• **Problem description**
Would you return, word for word, the lines of the data below from the line with "Deadlock walk: gut(13)" through the line with "9. Bank 7 holds", and no others?

• **Recorded data**
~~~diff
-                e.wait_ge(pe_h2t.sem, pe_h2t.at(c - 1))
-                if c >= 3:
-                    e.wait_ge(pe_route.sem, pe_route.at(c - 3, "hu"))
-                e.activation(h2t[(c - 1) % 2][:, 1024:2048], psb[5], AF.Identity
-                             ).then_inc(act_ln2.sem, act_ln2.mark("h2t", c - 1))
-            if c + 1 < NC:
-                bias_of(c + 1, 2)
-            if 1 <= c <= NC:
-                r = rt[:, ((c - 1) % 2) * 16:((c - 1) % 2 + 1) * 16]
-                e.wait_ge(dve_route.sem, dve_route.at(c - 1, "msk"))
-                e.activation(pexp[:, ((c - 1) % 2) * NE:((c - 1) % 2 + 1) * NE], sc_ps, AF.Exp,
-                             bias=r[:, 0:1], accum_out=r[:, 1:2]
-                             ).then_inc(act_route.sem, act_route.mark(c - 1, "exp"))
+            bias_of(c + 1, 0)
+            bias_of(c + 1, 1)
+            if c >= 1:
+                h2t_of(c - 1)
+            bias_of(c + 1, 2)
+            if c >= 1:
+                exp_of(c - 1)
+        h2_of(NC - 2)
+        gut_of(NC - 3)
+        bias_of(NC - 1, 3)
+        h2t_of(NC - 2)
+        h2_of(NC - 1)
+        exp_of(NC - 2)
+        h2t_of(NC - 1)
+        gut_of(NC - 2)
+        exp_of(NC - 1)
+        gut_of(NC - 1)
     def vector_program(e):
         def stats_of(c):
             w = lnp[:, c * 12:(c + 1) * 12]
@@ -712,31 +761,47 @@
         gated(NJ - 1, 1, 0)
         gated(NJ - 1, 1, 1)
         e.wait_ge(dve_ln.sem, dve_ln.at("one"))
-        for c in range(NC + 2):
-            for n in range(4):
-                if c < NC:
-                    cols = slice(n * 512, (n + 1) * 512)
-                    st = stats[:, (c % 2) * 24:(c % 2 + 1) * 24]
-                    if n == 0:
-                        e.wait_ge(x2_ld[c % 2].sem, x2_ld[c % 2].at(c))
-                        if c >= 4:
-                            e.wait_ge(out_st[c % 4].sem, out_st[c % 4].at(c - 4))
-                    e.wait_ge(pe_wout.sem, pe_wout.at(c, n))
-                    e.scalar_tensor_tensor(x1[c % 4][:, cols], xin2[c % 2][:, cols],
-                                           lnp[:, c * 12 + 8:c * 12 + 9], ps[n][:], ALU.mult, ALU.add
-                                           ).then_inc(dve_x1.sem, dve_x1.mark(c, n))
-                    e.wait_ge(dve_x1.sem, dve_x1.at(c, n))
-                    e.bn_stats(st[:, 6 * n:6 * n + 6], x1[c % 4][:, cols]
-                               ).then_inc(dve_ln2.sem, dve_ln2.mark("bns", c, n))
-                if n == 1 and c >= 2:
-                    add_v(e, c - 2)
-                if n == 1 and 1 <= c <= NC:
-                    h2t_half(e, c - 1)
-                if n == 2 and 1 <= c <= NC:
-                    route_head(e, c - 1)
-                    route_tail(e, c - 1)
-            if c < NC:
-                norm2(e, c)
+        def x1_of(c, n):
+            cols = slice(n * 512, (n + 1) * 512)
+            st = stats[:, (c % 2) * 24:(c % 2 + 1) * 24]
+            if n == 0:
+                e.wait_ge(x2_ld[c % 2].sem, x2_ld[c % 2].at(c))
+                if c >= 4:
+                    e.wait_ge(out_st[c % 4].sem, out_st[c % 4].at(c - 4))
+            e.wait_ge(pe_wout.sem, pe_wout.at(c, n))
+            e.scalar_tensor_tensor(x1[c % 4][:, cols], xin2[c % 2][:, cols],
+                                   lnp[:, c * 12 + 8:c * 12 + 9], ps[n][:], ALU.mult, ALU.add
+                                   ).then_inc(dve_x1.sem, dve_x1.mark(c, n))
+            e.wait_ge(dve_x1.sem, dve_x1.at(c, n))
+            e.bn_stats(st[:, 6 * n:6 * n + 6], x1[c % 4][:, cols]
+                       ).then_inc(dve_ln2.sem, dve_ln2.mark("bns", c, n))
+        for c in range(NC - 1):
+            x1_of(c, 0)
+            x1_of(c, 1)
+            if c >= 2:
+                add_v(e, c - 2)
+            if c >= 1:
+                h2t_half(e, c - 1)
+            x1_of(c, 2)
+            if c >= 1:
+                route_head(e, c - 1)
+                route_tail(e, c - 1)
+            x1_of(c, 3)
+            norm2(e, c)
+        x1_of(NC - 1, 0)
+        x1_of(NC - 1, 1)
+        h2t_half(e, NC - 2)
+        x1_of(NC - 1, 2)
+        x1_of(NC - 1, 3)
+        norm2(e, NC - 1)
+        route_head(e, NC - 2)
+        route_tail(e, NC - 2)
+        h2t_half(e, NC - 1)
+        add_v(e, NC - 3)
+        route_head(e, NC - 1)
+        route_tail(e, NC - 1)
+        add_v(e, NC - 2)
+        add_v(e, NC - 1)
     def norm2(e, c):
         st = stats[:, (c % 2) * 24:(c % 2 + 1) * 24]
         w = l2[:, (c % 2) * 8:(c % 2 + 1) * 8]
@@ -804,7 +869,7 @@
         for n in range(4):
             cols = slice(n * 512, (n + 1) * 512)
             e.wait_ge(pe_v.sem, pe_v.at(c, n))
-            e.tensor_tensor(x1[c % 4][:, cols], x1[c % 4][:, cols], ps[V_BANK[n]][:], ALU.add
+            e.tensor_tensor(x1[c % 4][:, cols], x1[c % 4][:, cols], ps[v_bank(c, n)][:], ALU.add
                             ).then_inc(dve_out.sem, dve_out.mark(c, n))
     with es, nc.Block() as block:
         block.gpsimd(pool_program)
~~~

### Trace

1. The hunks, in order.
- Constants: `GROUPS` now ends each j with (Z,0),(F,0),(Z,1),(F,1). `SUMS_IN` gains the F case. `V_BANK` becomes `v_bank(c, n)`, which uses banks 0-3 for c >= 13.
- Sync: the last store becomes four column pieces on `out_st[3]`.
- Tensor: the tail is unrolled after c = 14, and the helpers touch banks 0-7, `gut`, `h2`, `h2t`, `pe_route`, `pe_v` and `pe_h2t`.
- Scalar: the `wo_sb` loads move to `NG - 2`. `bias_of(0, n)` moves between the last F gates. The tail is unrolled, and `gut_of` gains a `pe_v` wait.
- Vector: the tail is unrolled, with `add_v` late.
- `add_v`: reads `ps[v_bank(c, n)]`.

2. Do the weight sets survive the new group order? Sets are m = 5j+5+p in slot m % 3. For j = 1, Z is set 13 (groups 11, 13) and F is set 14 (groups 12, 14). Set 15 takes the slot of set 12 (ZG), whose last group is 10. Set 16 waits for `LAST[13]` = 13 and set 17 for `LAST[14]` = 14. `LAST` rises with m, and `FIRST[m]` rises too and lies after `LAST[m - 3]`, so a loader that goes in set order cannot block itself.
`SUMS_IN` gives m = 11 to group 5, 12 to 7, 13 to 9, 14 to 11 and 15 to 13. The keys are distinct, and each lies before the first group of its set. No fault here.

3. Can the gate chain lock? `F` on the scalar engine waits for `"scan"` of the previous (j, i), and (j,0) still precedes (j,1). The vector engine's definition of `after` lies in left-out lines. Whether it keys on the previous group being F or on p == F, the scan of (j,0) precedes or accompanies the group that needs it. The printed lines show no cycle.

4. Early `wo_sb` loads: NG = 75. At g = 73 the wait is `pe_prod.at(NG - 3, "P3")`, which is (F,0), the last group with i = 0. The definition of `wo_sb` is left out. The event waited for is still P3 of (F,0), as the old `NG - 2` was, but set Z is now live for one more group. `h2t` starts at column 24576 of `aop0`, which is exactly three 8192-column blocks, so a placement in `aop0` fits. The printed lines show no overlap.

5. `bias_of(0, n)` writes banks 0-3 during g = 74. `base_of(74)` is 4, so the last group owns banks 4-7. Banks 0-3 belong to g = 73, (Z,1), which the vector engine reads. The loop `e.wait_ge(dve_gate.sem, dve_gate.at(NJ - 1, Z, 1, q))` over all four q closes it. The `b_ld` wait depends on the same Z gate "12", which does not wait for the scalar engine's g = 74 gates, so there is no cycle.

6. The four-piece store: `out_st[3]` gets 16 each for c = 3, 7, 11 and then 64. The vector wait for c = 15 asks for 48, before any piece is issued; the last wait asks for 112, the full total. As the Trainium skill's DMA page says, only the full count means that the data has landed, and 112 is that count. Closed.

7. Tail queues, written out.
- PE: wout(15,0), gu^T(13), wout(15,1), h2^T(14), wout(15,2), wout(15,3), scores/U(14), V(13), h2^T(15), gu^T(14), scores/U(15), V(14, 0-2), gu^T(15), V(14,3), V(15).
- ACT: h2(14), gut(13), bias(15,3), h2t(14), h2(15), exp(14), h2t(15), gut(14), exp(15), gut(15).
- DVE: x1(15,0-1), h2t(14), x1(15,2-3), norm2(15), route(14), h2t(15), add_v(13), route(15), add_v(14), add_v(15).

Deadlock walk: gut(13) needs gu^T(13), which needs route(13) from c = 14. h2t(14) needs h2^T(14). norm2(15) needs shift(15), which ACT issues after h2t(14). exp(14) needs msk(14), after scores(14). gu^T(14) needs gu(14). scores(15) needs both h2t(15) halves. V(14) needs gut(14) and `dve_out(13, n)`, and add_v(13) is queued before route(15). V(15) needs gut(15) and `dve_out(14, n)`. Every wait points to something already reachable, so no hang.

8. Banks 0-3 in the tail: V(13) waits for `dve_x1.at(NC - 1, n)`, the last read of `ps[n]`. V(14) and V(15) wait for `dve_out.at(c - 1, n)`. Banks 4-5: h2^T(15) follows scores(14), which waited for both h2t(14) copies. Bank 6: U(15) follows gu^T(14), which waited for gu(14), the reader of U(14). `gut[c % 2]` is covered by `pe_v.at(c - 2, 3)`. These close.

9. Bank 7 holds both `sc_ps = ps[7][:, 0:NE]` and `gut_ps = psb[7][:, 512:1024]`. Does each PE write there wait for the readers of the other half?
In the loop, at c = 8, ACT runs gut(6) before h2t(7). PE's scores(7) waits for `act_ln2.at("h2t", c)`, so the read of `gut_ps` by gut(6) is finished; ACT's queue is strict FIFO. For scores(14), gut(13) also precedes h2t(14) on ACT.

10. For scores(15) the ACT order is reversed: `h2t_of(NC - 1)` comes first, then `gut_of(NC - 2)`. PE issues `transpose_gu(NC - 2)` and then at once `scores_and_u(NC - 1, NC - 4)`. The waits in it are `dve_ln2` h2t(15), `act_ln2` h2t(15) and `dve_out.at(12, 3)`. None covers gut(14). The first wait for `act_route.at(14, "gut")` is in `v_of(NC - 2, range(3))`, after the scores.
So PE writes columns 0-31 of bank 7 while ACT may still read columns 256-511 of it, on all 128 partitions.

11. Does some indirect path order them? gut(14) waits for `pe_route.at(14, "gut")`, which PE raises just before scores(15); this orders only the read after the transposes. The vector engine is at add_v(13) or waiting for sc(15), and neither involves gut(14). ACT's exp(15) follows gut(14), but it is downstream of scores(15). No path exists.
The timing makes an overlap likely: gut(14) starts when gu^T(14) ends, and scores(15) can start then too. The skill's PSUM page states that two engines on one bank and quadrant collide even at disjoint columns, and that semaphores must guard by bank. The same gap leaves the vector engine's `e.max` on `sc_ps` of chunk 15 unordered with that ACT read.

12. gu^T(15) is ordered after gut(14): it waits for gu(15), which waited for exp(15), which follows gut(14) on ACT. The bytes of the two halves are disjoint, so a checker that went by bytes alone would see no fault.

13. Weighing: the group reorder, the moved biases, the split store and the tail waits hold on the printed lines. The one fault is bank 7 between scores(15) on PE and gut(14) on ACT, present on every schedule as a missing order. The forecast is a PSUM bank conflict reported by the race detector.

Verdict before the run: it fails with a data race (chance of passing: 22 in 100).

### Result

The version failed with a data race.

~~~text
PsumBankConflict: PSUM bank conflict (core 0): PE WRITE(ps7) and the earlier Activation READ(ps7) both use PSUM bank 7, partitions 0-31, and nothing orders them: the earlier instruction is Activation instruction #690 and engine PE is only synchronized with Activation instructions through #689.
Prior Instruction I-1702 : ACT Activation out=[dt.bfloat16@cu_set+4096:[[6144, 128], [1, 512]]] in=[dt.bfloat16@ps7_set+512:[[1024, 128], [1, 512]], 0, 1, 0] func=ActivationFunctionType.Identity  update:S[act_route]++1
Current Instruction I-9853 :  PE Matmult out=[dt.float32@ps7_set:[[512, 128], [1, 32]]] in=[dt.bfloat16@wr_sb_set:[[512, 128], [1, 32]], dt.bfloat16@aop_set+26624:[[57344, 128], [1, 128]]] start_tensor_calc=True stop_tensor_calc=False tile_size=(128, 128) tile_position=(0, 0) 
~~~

• **Finished task**
Deadlock walk: gut(13) needs gu^T(13), which needs route(13) from c = 14. h2t(14) needs h2^T(14). norm2(15) needs shift(15), which ACT issues after h2t(14). exp(14) needs msk(14), after scores(14). gu^T(14) needs gu(14). scores(15) needs both h2t(15) halves. V(14) needs gut(14) and `dve_out(13, n)`, and add_v(13) is queued before route(15). V(15) needs gut(15) and `dve_out(14, n)`. Every wait points to something already reachable, so no hang.

8. Banks 0-3 in the tail: V(13) waits for `dve_x1.at(NC - 1, n)`, the last read of `ps[n]`. V(14) and V(15) wait for `dve_out.at(c - 1, n)`. Banks 4-5: h2^T(15) follows scores(14), which waited for both h2t(14) copies. Bank 6: U(15) follows gu^T(14), which waited for gu(14), the reader of U(14). `gut[c % 2]` is covered by `pe_v.at(c - 2, 3)`. These close.

9. Bank 7 holds both `sc_ps = ps[7][:, 0:NE]` and `gut_ps = psb[7][:, 512:1024]`. Does each PE write there wait for the readers of the other half?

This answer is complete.